Biology meets chemistry: RNA in cells is not just made of four nucleotides; rather, it is extensively modified in cell type and cell state dependent manners. Over 100 types of chemical modifications have been identified in all three domains of life. Over 60 types of modifications have been found in mammals that are present in all RNA classes. They include methylation of bases and the ribose backbone, rotation and reduction of uridine, base deamination, elaborate addition of ring structures and carbohydrate moieties, and many more. For example, N6-methyl-adenosine (m6A) is the most abundant internal modifications in messenger and long non-coding RNA. This modification occurs in many sites of mRNA and lncRNA with characterized, regulatory functions in splicing, export, cytoplamic localization, stability, translation activity, immune tolerance, and others. Importantly, m6A in mRNA and lncRNA can also be removed by enzymes encoded in our genomes. The reversibility enables m6A to be dynamic, and capable of adjusting the transcriptome to rapidly changing biological needs. Therefore, RNA modifications control the metabolism and fate of RNA species through chemistry.

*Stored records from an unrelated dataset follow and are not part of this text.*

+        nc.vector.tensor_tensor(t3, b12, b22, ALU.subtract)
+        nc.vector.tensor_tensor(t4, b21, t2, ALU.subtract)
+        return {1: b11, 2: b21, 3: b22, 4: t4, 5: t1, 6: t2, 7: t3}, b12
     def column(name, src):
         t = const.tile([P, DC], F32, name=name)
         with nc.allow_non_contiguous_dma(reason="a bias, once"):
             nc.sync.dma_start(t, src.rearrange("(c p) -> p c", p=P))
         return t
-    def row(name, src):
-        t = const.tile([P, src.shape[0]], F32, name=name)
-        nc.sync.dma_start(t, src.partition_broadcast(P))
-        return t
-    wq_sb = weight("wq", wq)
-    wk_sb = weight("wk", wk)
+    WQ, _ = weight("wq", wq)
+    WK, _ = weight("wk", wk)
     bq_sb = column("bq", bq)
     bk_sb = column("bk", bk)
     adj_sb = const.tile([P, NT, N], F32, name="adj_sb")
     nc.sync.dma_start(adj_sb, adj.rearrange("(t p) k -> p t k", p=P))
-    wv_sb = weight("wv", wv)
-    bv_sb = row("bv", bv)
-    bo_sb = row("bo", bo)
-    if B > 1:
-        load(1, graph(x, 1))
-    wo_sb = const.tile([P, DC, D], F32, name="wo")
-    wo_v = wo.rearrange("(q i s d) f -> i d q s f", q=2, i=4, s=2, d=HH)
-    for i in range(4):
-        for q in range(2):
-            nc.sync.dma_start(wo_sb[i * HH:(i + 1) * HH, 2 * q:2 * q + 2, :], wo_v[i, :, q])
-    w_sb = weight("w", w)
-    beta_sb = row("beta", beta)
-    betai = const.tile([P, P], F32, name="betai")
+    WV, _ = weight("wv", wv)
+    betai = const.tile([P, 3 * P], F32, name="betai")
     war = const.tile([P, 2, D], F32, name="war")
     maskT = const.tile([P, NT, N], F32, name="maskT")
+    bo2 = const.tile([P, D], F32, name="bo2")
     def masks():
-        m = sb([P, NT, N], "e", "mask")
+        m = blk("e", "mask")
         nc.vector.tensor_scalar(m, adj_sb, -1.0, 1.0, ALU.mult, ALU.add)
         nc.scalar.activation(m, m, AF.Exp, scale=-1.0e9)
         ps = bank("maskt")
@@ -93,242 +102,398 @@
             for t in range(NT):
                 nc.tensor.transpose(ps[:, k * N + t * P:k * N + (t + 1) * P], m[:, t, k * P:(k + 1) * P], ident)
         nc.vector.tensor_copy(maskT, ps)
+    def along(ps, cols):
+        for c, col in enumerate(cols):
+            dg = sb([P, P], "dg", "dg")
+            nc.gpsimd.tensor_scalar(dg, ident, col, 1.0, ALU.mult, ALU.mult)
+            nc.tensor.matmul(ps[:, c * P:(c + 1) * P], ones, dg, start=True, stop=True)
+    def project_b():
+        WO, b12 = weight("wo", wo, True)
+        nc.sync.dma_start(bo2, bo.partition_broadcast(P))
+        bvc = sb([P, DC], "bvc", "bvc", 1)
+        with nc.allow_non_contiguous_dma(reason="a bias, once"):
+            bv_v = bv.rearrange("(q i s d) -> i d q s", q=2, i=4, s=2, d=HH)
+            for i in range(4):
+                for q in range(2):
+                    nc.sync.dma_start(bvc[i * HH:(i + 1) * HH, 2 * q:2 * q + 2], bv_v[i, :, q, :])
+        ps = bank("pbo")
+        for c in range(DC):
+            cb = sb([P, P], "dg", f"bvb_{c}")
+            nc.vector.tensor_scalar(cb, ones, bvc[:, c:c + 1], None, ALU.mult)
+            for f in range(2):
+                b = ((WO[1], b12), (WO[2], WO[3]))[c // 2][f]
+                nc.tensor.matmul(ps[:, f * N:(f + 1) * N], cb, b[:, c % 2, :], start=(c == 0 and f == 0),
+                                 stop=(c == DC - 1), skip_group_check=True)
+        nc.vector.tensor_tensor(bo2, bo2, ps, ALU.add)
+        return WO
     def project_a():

Center for Dynamic RNA Epitranscriptomes (CDRE) The goals of CDRE are to develop transcriptome-level technologies for mapping of RNA modifications (i) at single-base resolution, (ii) with quantitative assessment of modification stoichiometry at each site, and (iii) with high sensitivities to study rare cell populations. These methods will be applied to investigate the biology of neurogenesis and neurodevelopment. We will accomplish these goals by using chemical and enzymatic methods to convert each chemical type of modified nucleotide into signatures that can be identified and quantified using high-throughput sequencing approaches. Ultimately, we aim to expand our approaches to all known chemical types of modifications in mammals with applications ranging from basic biological research to clinical investigations of RNA modifications as diagnostic markers and therapeutic targets.
The Center for dynamic RNA epitranscriptomes aims to develop high-throughput, high-resolution, and high-sensitivity technologies for functional investigations of RNA modifications in the whole transcriptome.
The Center for Dynamic RNA Epitranscriptomes is a Center of Excellence in Genomic Science (CEGS), a program established by the National Human Genome Research Institute for multi-investigator, interdisciplinary research that develops novel and highly innovative genomic research projects.